#### DATA PROVIDED

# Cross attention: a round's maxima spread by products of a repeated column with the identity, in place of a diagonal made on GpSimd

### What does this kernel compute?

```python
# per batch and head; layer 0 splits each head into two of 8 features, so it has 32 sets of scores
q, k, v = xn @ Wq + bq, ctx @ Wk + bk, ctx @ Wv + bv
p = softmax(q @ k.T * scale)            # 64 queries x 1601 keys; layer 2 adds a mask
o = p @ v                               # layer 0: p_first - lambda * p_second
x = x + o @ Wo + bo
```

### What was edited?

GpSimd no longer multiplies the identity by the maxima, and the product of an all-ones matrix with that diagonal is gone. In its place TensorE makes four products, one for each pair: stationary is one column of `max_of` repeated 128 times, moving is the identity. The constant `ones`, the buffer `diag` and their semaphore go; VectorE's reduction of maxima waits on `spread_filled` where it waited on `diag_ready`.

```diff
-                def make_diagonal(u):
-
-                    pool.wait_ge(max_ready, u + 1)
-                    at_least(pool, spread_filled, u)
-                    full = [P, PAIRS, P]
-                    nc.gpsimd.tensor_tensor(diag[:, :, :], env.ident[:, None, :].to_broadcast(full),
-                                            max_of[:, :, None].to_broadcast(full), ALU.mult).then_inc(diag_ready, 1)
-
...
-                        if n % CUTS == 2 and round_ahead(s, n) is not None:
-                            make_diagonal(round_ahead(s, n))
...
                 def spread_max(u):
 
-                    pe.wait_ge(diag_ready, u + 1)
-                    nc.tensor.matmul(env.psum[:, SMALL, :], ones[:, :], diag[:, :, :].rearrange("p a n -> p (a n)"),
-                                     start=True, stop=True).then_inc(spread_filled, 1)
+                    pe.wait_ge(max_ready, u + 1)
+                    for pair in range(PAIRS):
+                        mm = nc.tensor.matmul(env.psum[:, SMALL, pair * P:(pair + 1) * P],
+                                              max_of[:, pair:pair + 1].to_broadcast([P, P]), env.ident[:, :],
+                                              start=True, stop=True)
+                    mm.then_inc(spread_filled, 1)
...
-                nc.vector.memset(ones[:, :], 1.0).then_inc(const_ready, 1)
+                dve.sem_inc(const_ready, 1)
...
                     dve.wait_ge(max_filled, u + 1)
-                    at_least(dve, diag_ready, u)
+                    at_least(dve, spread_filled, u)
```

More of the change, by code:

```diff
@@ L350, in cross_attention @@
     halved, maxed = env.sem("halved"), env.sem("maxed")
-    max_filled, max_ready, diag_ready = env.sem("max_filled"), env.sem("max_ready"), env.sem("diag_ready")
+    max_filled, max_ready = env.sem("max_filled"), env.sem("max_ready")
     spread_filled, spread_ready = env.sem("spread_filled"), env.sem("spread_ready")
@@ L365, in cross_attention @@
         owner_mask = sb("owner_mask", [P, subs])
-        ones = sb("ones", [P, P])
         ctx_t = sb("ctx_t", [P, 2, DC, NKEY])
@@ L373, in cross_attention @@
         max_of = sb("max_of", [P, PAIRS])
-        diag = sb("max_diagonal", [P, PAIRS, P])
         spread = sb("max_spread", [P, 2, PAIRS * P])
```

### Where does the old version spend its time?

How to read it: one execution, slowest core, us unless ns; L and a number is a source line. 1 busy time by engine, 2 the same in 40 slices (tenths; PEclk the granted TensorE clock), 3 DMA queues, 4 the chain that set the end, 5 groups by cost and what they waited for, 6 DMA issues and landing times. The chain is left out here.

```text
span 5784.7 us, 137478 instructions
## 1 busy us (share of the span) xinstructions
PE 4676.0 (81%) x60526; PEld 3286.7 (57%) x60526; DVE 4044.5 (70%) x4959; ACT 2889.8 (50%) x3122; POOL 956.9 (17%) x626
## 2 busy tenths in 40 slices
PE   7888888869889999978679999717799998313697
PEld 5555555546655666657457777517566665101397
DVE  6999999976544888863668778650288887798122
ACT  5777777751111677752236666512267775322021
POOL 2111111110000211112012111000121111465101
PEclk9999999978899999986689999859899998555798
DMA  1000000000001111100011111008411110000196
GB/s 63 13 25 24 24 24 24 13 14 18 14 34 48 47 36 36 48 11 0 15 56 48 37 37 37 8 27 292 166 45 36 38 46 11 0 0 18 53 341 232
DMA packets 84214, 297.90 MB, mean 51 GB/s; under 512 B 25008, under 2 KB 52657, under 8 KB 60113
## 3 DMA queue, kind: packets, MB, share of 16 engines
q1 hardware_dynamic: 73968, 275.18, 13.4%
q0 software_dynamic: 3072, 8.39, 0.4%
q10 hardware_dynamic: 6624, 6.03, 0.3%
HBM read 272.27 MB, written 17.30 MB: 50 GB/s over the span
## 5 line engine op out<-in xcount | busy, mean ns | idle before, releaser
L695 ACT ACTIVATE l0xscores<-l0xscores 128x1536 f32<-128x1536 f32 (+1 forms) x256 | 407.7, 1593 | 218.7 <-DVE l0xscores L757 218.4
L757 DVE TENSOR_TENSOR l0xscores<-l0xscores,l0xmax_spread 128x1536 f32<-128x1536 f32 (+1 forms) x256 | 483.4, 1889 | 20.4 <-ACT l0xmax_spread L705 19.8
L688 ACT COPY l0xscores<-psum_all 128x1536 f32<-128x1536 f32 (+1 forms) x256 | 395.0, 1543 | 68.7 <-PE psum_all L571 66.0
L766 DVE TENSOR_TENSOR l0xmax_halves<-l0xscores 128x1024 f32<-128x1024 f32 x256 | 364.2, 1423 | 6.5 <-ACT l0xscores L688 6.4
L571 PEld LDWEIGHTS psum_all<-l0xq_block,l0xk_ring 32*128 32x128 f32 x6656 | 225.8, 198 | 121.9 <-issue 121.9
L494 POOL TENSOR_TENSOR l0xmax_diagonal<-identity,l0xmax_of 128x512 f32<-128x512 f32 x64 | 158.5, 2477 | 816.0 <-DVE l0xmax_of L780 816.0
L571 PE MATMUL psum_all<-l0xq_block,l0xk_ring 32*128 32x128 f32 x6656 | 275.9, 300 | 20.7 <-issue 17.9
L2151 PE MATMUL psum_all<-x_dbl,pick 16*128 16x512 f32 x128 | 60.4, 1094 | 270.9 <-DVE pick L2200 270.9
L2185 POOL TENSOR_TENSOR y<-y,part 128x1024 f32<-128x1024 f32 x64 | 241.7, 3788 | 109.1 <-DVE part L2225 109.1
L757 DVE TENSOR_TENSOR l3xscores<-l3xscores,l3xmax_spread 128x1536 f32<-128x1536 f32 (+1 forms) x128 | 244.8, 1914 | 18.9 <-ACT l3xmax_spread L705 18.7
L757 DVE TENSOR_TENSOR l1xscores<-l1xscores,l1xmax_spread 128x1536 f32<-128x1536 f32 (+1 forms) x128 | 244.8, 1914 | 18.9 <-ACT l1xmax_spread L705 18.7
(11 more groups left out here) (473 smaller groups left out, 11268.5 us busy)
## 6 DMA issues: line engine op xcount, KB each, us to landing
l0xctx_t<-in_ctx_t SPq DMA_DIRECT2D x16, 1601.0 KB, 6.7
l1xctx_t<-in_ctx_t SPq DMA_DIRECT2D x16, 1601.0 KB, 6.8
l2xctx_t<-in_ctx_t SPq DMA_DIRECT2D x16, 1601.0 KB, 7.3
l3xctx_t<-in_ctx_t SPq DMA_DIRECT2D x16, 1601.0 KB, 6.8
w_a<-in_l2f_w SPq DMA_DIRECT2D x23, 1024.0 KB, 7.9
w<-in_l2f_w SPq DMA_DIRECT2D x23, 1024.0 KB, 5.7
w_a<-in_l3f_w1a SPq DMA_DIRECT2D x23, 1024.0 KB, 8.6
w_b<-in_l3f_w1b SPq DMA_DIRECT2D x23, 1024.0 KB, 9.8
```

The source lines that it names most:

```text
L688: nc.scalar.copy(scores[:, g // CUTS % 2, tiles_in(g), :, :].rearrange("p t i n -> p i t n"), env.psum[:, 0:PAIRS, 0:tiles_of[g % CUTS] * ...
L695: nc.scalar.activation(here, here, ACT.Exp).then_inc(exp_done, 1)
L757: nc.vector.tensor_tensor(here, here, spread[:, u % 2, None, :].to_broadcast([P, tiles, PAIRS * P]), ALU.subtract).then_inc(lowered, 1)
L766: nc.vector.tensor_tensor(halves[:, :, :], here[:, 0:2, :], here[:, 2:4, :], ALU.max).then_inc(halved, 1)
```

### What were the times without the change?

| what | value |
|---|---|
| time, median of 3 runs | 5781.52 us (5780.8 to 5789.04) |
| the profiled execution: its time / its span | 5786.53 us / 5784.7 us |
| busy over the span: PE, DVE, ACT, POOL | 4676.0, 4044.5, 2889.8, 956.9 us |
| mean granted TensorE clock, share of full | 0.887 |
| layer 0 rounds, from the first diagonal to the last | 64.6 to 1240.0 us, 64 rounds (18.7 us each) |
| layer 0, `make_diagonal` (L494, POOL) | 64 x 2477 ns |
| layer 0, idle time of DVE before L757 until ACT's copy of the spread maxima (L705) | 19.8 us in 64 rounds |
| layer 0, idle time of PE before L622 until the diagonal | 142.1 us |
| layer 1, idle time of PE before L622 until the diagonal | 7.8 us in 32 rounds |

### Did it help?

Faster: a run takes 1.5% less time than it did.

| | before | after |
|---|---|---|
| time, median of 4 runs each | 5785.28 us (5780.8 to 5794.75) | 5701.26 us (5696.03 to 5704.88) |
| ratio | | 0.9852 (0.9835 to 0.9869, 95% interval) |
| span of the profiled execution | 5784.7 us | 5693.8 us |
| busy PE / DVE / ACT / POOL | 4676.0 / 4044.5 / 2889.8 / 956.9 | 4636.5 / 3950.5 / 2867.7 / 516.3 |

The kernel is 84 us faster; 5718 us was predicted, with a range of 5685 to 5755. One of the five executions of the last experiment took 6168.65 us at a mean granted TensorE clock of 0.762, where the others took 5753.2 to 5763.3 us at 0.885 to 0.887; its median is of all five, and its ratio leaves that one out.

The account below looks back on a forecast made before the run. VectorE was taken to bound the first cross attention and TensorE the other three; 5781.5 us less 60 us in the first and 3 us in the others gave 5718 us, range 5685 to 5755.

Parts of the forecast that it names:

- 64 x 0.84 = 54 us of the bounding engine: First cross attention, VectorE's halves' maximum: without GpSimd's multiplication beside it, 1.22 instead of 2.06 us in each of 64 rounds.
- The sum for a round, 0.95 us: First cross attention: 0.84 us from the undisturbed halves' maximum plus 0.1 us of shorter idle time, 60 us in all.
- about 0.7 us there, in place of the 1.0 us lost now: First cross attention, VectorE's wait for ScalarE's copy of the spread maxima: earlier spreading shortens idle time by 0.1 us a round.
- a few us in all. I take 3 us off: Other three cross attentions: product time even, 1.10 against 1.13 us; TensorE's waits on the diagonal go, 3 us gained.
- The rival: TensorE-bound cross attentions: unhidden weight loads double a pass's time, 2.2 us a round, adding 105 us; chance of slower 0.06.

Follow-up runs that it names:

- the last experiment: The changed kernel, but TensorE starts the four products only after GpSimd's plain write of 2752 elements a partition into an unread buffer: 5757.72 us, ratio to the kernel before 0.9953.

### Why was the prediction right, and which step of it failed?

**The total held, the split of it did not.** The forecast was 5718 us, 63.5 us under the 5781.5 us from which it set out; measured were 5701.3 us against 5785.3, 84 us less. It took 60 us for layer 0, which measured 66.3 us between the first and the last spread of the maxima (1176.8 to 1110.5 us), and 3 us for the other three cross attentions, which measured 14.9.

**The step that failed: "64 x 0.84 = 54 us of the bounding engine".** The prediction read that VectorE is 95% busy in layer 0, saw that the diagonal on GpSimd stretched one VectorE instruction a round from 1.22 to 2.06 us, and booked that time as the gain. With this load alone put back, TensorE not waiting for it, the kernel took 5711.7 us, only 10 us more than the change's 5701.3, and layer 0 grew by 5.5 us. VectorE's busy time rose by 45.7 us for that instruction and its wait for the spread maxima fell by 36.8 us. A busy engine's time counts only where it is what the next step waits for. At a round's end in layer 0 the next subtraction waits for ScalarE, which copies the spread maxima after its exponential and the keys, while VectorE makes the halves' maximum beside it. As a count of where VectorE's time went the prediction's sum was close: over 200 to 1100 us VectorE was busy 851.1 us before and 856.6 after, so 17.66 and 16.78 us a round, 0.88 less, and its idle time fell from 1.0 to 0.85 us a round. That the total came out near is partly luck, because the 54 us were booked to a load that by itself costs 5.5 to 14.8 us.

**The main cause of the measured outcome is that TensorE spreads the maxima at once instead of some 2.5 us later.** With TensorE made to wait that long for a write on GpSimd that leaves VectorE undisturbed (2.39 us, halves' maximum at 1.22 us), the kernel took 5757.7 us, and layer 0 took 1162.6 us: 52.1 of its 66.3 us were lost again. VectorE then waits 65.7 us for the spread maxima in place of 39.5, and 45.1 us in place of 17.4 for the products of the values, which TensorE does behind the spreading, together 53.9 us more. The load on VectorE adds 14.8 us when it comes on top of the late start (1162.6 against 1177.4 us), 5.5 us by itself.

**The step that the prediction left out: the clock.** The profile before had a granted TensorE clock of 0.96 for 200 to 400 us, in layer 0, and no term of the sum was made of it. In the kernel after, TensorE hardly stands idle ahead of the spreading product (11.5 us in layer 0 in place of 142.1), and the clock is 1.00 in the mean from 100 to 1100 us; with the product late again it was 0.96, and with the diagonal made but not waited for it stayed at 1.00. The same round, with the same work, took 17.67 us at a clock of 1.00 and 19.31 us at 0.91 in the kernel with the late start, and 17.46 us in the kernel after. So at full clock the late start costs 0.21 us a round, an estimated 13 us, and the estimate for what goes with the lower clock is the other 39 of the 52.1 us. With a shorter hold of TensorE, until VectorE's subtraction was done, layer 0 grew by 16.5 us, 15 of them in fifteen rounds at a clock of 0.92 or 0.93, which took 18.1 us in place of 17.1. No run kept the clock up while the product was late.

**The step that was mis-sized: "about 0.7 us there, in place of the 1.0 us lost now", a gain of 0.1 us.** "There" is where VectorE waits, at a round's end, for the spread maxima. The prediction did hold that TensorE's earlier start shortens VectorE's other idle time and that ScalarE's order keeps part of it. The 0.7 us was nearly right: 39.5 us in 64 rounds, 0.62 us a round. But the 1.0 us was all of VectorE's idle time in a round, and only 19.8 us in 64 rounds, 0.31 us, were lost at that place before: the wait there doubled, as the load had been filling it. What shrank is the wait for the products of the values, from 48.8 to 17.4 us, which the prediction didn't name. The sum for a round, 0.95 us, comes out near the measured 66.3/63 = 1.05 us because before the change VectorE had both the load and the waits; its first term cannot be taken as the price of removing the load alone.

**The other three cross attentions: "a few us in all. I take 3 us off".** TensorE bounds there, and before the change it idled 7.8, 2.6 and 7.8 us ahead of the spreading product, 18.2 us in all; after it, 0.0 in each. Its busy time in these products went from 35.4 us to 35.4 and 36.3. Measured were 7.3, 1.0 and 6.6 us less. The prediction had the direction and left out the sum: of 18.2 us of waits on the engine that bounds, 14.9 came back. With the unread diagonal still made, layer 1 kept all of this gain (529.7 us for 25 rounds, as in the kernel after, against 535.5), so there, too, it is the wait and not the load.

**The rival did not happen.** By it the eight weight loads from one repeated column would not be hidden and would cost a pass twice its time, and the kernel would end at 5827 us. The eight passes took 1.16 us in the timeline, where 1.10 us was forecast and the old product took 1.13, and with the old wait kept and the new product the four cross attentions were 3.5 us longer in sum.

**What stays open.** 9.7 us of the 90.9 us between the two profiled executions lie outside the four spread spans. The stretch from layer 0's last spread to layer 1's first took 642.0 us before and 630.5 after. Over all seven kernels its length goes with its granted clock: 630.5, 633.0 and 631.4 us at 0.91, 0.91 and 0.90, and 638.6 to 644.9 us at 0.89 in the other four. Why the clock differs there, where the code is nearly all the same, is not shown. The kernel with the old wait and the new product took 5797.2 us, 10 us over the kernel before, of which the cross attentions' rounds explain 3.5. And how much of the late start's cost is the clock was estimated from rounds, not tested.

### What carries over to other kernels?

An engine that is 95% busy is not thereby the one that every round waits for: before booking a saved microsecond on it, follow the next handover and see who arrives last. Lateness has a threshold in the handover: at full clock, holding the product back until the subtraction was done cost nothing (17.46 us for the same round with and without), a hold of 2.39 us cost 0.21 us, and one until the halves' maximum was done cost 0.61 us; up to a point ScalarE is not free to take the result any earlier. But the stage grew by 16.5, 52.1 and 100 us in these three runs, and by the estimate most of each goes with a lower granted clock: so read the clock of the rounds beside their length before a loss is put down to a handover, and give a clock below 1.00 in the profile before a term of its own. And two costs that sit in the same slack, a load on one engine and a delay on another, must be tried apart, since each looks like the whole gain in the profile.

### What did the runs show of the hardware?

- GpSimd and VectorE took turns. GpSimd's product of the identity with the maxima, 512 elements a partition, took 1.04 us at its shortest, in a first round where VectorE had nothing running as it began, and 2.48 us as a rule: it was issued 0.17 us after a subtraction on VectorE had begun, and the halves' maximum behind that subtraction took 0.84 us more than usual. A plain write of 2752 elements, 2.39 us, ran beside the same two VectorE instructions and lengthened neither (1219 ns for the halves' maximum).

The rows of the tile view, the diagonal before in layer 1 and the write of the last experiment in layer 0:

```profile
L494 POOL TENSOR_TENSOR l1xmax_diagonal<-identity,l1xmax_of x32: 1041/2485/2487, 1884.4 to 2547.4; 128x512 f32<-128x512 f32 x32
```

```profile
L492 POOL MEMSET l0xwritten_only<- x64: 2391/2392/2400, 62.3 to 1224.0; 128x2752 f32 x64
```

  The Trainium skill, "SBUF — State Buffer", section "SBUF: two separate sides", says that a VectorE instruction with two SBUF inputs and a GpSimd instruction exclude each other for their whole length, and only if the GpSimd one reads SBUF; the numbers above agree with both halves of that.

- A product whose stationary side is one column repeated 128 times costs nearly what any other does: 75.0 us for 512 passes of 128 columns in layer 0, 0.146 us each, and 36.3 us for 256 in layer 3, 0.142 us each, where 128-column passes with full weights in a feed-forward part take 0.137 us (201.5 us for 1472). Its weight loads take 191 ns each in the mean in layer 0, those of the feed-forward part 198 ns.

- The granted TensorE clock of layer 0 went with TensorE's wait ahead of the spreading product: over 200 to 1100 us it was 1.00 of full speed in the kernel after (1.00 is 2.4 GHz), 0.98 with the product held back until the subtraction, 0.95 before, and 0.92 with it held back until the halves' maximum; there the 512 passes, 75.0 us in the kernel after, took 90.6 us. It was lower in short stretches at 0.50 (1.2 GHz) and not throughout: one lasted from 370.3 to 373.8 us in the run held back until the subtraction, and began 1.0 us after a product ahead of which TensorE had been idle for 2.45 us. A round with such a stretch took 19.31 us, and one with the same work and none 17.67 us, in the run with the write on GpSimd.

########

WHAT IS BEING ASKED ::
Determine how many lines above hold the word "under", then give only that number.

SOLUTION TO THIS PROBLEM ::
2